[Extracted data entries]
▼▼▼
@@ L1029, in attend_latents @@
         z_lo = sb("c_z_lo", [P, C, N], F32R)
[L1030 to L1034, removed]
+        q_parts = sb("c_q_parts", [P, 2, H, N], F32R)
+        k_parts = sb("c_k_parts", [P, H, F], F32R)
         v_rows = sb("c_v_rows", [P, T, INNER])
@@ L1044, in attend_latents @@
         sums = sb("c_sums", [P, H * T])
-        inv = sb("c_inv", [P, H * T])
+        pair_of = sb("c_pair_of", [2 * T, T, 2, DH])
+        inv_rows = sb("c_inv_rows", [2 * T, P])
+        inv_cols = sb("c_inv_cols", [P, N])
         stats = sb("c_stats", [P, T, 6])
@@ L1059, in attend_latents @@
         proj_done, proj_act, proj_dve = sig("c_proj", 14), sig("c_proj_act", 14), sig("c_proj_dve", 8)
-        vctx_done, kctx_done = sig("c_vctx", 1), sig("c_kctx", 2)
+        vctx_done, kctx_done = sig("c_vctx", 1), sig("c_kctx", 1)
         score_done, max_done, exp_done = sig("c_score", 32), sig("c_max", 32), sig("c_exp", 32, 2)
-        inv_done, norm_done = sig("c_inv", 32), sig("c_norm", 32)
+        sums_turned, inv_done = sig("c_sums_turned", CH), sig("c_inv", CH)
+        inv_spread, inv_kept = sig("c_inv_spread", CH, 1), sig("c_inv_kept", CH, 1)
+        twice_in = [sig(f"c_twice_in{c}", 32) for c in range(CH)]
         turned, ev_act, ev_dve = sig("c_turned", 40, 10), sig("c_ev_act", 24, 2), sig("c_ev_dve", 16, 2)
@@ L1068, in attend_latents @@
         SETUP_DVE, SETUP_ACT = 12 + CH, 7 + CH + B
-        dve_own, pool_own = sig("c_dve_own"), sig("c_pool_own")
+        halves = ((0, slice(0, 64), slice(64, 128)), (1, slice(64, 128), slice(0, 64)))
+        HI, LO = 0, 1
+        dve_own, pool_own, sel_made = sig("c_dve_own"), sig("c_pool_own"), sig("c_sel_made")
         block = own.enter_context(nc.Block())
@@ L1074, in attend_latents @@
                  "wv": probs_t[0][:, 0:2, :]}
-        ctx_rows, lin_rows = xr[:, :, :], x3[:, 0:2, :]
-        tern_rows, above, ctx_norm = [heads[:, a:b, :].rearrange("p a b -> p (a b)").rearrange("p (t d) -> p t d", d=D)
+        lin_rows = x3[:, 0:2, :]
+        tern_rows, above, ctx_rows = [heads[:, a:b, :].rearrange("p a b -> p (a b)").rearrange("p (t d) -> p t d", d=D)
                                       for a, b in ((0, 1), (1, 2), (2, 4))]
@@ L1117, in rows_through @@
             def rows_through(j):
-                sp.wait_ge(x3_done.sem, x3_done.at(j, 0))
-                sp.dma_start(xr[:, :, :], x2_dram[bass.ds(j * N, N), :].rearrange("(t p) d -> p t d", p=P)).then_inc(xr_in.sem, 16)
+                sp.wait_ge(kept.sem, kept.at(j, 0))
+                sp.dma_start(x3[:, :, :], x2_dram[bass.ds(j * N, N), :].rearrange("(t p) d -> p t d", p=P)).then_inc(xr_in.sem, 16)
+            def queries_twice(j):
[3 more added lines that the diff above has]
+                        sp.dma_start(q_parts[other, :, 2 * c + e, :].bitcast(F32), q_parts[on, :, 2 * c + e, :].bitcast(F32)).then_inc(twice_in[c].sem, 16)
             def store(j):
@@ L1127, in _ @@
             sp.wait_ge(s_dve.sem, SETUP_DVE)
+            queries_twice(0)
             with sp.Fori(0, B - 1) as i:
▲▲▲
• [Task brief]:
Read through the entries above, and wherever a line holds the string "bass", copy it.

• [Task result]:
-                sp.dma_start(xr[:, :, :], x2_dram[bass.ds(j * N, N), :].rearrange("(t p) d -> p t d", p=P)).then_inc(xr_in.sem, 16)
+                sp.dma_start(x3[:, :, :], x2_dram[bass.ds(j * N, N), :].rearrange("(t p) d -> p t d", p=P)).then_inc(xr_in.sem, 16)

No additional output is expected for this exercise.